For me as a developer, this workflow question is the most important one.
I been playing around with the GitLab test instance today. I really like it... up until to the point I tried to get actual development done.
It is not practical to properly chunk out big changes properly for review with GitLab without history rewriting (i.e. force push). My requirements are:
- chaining dependent changes together
- independent iteration of those changes based on code review
- approving and preferably merging changes independently
Gerrit deals with the problem by having append-only patchset versions and nice way to link them together (no force-push needed).
GitLab seems to primarily support doing it at merge-time. The UI has very limited support for it (only squash and rebase or merge commit). Full power of git rebase -i is needed. If we only allow history rewriting during merge-time, we have multiple issues: the person doing the merge now has the burden to rewrite the history, which in Gerrit is done by the author (except trivial rebases), and they must be able to push directly to the target branch (this would likely be disabled for master branch) and thirdly, the worst thing in my opinion, the result would not be reviewed.
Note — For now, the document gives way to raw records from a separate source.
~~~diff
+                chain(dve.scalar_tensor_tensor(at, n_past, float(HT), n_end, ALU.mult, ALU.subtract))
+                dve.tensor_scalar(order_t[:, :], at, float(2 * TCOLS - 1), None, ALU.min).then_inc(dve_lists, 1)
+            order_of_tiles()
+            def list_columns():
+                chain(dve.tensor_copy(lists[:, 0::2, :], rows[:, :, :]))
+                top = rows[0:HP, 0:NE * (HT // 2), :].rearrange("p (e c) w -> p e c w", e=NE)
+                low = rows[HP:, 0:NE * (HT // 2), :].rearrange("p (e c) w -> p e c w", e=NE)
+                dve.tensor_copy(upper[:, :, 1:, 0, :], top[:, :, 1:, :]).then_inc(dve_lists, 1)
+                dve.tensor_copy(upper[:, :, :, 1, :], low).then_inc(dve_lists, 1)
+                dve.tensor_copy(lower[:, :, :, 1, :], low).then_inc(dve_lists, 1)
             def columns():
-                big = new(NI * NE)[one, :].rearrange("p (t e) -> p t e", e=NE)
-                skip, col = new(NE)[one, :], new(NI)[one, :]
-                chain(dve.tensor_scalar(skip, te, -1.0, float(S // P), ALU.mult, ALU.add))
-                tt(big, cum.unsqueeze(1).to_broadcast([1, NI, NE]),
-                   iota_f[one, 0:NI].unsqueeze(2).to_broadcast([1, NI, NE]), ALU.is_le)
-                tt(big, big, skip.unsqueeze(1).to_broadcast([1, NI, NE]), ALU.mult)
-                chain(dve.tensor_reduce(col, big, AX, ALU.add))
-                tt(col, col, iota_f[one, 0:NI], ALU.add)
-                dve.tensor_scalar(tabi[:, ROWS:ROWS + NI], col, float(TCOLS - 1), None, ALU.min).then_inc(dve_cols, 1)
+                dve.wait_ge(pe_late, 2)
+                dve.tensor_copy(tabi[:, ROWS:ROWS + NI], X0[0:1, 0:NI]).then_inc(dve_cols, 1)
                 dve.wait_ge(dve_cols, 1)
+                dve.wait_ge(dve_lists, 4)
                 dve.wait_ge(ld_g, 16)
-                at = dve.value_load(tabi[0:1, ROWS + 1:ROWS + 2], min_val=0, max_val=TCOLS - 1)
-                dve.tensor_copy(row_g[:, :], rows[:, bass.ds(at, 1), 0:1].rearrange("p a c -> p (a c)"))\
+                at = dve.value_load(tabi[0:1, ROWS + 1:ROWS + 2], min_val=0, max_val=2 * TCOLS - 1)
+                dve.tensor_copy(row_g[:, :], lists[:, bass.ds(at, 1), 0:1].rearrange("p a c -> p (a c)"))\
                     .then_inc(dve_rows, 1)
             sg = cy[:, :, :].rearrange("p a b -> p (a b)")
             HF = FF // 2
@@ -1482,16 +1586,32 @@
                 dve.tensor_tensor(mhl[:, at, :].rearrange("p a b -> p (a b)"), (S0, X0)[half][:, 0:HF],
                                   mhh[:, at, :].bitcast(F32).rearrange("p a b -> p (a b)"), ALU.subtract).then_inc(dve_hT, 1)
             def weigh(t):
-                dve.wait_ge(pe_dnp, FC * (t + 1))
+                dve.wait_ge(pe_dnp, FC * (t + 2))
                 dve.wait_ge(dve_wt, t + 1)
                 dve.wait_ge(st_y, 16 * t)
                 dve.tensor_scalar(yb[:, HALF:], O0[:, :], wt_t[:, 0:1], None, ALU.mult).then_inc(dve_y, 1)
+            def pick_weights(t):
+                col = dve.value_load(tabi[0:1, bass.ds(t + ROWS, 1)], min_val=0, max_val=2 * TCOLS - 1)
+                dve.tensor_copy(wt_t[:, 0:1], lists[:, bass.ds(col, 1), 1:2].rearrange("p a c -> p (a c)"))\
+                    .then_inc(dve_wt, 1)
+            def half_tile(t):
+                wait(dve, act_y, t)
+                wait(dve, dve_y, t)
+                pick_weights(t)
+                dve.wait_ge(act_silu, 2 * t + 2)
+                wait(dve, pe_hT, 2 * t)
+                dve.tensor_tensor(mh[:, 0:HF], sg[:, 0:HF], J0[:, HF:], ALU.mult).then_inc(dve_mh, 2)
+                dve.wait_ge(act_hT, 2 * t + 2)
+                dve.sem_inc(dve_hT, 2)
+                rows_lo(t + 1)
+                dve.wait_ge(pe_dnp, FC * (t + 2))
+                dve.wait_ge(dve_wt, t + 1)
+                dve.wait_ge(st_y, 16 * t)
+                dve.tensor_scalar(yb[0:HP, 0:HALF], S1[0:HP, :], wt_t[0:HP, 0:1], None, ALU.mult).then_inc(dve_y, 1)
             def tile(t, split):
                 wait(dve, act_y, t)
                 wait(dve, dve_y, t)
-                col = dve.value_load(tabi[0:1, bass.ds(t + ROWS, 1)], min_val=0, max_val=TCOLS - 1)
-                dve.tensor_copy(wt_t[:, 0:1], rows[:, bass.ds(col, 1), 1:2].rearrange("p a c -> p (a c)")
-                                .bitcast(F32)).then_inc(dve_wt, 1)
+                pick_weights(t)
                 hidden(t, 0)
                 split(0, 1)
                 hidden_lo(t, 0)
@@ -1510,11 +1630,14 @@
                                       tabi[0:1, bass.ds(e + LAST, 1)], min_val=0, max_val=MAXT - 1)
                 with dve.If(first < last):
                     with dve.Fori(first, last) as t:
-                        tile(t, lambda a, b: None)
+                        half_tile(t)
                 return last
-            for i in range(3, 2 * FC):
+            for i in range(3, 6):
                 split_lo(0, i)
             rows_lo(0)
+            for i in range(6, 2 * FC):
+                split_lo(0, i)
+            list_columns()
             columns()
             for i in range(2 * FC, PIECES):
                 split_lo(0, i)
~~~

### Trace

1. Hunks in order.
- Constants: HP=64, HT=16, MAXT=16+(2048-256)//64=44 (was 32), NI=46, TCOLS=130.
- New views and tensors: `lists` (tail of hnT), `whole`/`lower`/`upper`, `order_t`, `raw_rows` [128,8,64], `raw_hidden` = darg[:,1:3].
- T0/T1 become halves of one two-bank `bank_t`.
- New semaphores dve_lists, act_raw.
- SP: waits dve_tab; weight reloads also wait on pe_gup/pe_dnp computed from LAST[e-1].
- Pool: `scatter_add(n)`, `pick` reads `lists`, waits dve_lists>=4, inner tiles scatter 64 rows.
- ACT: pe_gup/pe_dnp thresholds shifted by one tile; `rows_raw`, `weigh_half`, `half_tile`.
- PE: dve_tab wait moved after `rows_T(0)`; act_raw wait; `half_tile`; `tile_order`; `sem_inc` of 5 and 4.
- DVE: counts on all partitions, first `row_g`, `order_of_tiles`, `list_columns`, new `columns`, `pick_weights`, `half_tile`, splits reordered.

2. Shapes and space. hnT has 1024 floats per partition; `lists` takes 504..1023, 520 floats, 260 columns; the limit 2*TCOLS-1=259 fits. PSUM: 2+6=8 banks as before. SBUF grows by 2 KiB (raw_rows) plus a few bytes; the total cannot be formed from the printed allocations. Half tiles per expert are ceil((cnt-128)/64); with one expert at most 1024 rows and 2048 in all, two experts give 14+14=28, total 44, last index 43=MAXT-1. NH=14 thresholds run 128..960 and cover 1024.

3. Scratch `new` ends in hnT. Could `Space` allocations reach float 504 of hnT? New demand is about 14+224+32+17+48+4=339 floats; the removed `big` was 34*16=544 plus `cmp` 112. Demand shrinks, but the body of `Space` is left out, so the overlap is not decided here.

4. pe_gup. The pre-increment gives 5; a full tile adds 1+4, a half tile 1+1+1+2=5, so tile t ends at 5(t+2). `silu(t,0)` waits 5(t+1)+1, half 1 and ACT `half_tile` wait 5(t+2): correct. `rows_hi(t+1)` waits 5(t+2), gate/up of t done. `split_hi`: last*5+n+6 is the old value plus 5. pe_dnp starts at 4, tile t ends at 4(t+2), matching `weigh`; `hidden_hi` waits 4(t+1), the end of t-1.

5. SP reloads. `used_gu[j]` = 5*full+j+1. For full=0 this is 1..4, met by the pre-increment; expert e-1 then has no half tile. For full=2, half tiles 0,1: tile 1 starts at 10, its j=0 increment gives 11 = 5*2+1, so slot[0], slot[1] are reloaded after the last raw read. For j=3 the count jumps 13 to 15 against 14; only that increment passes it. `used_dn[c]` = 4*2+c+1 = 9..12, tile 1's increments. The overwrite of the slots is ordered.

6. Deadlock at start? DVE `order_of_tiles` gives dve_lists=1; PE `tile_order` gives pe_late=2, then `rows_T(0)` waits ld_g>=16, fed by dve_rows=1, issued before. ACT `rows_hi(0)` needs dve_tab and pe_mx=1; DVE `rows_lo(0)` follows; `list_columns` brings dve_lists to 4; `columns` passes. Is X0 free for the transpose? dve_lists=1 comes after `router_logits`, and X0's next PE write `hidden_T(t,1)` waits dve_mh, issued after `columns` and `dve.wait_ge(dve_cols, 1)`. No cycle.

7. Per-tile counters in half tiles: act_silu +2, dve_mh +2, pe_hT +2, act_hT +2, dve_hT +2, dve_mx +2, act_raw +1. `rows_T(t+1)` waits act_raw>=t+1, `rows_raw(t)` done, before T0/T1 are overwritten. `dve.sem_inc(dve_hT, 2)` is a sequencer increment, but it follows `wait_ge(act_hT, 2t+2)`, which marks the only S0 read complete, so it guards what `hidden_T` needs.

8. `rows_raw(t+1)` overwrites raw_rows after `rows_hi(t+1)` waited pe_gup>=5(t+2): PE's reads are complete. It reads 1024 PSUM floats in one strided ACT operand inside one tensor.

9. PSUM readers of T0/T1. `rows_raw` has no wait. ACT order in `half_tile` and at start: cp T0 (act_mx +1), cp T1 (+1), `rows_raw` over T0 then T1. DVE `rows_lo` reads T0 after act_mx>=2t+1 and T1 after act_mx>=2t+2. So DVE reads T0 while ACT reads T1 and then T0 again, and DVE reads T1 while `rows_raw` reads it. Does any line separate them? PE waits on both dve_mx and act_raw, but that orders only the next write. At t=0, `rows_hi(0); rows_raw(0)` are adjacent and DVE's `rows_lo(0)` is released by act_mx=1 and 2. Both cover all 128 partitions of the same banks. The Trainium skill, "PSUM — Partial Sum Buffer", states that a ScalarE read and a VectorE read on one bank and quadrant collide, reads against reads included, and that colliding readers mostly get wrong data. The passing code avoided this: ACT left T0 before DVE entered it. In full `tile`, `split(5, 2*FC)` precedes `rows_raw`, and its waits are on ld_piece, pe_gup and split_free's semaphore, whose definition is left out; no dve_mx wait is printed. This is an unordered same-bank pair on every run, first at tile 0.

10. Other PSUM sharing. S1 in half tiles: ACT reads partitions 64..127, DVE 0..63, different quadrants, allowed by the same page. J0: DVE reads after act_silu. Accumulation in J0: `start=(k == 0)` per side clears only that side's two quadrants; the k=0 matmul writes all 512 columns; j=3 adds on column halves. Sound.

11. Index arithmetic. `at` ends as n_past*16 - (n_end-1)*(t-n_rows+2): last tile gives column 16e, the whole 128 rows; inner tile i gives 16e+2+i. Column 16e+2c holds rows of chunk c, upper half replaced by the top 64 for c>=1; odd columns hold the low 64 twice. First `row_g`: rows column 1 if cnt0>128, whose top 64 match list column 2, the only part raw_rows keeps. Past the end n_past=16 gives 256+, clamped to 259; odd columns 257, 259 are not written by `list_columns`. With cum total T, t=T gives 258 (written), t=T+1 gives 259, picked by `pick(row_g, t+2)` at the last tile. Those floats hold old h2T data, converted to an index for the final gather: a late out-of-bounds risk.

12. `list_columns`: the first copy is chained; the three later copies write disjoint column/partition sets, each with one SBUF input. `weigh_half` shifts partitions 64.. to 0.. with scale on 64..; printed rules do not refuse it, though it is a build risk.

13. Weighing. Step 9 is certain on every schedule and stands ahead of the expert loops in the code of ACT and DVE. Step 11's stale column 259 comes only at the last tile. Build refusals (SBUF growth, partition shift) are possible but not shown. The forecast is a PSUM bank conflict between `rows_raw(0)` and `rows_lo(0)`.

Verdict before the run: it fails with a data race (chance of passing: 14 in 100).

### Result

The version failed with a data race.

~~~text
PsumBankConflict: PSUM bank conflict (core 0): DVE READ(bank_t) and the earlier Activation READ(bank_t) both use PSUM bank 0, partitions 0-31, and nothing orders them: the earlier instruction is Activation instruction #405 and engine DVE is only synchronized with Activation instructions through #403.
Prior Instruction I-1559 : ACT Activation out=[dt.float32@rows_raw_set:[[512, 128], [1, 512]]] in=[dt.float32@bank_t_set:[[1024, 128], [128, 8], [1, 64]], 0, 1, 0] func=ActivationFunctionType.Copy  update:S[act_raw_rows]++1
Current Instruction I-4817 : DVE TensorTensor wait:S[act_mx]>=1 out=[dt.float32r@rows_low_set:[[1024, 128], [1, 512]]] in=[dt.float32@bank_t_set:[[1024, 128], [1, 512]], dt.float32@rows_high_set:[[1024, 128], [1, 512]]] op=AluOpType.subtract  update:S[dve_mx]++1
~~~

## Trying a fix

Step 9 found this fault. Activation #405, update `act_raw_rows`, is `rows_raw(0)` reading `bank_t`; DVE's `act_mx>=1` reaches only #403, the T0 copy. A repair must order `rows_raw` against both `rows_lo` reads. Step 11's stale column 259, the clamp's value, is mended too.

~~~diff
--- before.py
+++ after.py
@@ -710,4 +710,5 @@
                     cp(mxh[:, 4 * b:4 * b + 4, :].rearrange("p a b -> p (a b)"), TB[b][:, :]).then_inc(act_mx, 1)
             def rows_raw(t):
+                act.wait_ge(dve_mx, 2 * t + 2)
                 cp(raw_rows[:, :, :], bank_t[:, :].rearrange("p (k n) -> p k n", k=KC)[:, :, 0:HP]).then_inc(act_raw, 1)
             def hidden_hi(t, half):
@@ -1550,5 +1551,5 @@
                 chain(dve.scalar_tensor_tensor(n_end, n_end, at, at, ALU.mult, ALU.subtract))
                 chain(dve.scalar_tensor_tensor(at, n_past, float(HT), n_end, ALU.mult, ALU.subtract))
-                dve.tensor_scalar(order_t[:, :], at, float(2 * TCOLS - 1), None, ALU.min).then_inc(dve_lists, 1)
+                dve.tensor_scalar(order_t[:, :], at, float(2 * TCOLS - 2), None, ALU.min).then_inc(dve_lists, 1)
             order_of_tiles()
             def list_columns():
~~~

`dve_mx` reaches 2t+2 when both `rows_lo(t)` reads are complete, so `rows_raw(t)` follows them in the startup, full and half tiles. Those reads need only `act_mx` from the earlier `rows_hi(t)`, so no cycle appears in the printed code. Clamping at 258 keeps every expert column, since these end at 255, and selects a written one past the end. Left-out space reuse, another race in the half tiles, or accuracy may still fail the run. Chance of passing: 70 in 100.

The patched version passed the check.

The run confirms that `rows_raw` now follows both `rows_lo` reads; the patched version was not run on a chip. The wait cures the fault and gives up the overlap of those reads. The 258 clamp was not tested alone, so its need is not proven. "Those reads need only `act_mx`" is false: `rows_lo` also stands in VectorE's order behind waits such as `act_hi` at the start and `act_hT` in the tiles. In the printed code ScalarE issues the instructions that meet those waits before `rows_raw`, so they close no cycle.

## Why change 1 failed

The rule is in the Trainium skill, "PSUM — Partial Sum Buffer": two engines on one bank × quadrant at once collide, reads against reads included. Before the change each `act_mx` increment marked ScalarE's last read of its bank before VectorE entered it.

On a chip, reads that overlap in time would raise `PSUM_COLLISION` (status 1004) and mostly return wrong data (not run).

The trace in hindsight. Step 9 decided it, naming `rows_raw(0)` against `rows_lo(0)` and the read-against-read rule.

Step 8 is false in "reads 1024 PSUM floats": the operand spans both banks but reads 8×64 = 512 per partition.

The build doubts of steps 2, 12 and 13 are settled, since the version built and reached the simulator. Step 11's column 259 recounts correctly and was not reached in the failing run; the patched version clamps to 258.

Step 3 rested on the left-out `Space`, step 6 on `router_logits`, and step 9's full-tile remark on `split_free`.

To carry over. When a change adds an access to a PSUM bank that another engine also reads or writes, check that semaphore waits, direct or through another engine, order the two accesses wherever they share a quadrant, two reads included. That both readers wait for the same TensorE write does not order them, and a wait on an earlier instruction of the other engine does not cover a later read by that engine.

All this goes away if we allow history rewriting and force-push updates to the merge request (with sufficient UI support so that reviewers can do their job).
Things get even worse if we also want to independently merge the changes. This means they have to be split into multiple merge requests. I found no support for rebasing merge request chains. In my testing you either have to work backwards and merge latest merge request to earlier one first (frankly, nobody does that), or doing manual force-push for each merge request. Gerrit provides a handy button that does it for most of the simple cases. When you merge a first merge request from a chain in GitLab, the UI gives up. You can change the merge target manually (away from the now [hopefully] non-existing target branch) in the UI, but then, if you squashed or rebased the first merge request, it forces you do do a manual rebase and and force-push to update the subsequent merge requests.
GitLab seems a good solution for work that produces reasonable sized merge requests. However, the suitability of GitLab for me depends on its support for non-trivial history rewriting, which is required to develop and review work that consists of chained changes. Moreover, the only way to do that in GitLab is force-push to a merge request. So the suitability of GitLab essentially hinges on its support for force-push type of workflow.
Lack of a good support for such workflow would, in my opinion, lead to:
- messy histories with irrelevant and untestable commits, and/or
- slower development and code review burnout due to difficult to review mega-changes, and/or
- slower development due to having to wait for author or code-reviewer to complete previous steps before being able to proceed.